Demystifying the Dissertation Chapter (Hidden Curriculum #4)

The hidden curriculum series is back! For those of you who are new here, the hidden curriculum includes a set of things we’re expected to know how to do, from attending a conference for the first time to applying for funding to going on the job market, without actually being taught them. Since I signed up for a Dissertation ECoach last term, I thought I’d share a few tips that I found most helpful from it.

Actually footage of me pretending to work on my dissertation

Dissertation ECoach – What is it?

The Dissertation ECoach is an interactive digital messaging tool that draws on dissertation writing strategies to affect graduate students’ writing practice. It was developed by several teaching and writing centers at the University of Michigan, and ran weekly for the duration of the Winter term (Jan-Apr). 

Through the ECoach portal, graduate students who are starting to write their dissertation receive personalized messages that influence a positive writing process. The personalized feedback that students receive helps them engage with more effective writing practices.

Top 5 Best Tips from the ECoach

Although there was a wide range of advice and resources offered by the ECoach over the course of the semester, I felt that some advice was more helpful and effective than others. 

Here are my top five takeaways from the ECoach portal.

1. Outlining the dissertation

Something that blew my mind in just the first few weeks of the ECoach was the idea that the dissertation is just several questions that you want to answer. Each question roughly correlates to a chapter within your dissertation, but there may be additional questions for each section of your chapter.

In terms of outlining, the ECoach offered this suggestion for structure:

  • Introduction 
  • Background
  • Working thesis
  • Main arguments
  • Counter arguments
  • Conclusion

Of course, every dissertation chapter is different. I tried to follow this outlining suggestion and my own chapter ended up looking very different. 

Structuring your chapters is definitely a lot of trial and error, writing and revising. Don’t be afraid to try something out and then edit, rearrange, or even delete things later. It won’t ever be perfect the first time around.

A final note: the outlining suggestions from the ECoach made me realize, three semesters into candidacy, that I didn’t have an overall outline for my dissertation. Make sure you have one, even if it’s really rough. 

Once you have the big picture of your dissertation laid out, create separate documents for each part of your dissertation and link them to the master outline

This way you can more easily focus on just one section or chapter at a time, without being overwhelmed.

2. Time management

This section was pretty straightforward, but still helpful to be reminded of: set specific and achievable goals for each writing session.

Know what you need to do, understand how much time each task will take, and set aside productive time each day. It may be helpful to keep a writing log so that you can visualize your daily goals and ideas, the time you put into the work you do, and what the next steps will be.

3. Crafting arguments in your dissertation

When attempting to craft solid arguments in our dissertations, it is important to continually reflect on our work. Some questions to consider:

  • What is the problem?
  • What have others done to solve this problem?
  • What is missing?
  • What are the objectives of this project?

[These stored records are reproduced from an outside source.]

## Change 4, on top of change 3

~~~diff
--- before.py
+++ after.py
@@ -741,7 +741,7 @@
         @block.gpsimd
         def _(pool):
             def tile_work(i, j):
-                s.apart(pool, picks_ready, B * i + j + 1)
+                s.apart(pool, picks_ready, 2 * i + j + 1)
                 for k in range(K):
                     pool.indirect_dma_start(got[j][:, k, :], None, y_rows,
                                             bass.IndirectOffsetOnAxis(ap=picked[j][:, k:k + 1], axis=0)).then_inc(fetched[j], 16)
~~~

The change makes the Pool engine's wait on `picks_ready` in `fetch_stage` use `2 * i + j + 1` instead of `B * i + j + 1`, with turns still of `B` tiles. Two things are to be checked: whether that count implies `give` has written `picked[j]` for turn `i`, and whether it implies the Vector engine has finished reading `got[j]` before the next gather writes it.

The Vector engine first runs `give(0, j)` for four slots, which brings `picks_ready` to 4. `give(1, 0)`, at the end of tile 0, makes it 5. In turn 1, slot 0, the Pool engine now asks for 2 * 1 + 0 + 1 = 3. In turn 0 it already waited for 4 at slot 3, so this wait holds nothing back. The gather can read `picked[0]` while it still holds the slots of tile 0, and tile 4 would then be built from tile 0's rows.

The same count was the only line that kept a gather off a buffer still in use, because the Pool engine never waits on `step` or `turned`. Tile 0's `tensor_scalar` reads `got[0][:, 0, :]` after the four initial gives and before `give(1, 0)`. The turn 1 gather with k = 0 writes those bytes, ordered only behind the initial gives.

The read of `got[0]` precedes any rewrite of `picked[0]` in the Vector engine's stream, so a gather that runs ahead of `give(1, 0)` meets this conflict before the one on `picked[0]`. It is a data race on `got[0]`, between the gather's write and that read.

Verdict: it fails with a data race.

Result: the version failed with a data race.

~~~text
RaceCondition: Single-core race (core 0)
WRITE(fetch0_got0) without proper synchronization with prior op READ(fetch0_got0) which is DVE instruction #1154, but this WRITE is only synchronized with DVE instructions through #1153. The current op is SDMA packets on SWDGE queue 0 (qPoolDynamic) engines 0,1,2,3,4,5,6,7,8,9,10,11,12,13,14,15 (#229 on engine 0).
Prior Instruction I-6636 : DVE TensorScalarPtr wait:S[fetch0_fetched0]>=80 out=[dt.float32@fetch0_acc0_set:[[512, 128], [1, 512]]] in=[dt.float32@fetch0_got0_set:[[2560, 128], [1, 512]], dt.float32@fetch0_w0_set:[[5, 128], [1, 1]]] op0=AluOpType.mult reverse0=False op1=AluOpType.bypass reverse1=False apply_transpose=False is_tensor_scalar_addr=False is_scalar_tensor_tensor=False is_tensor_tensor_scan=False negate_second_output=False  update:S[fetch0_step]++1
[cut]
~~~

These questions can be applied to the dissertation overall, as well as to specific sections of the dissertation (i.e. chapters and sections within chapters). The same is true of the structure of your argument. The ECoach offered several options in this respect:

  • General-Specific: usually begin with either a short or extended definition; a generalization or purpose statement; or some interesting statistics 
  • Specific-General: helps keep track of the big picture; begins with a specific focus (i.e. an event, a piece of art, or an individual or organization) and then progressively get more general
  • Toulmin Model: begin with claims which are statements you hope to prove; begin to develop your claim by drawing up a list of reasons to support it or finding evidence that backs up the point (‘the data tells me X, so Y’)
  • Listing and Ordering Counterarguments: present most salient counterarguments and then refute them; start general then move to particular arguments

4. Go back to your evidence

This is probably the one piece of advice that helped me most when I couldn’t figure out where to start in crafting a solid argument.

I’ve always had trouble with finding my own voice in my writing. In particular, I would always focus too much on mastering and then summarizing the secondary sources before turning to the primary sources. However, this past semester, I decided to re-prioritize.

If you’re stuck with your writing or don’t know where to begin, re-identify and reassess what evidence is most critical for your work. Then write down your observations, no matter how small, unimportant, or irrelevant you initially think they might be. You can always go back and revise later. 

What matters at this point is getting words – your own words – on the page.

5. Style and voice in academic writing

Although the jury is still out about whether “I” statements belong in academic writing, I found it really refreshing to be encouraged to use them in my drafting. 

Using “I” statements in your drafts allows you to hear yourself thinking, and see your own ideas emerge from the sea of competing experts, studies, theories, and arguments.

I also found the recommendations to draw from model texts and build your own specialized academic glossary helpful in thinking about writing style. Both of these pieces of advice help you identify disciplinary conventions that you should follow as you write and revise. 

When building your academic glossary, making it specific to your research topic is key. In my case, I chose studies (articles, books, published dissertations) focused on archaeology, commensality, and ceramic analysis as model texts.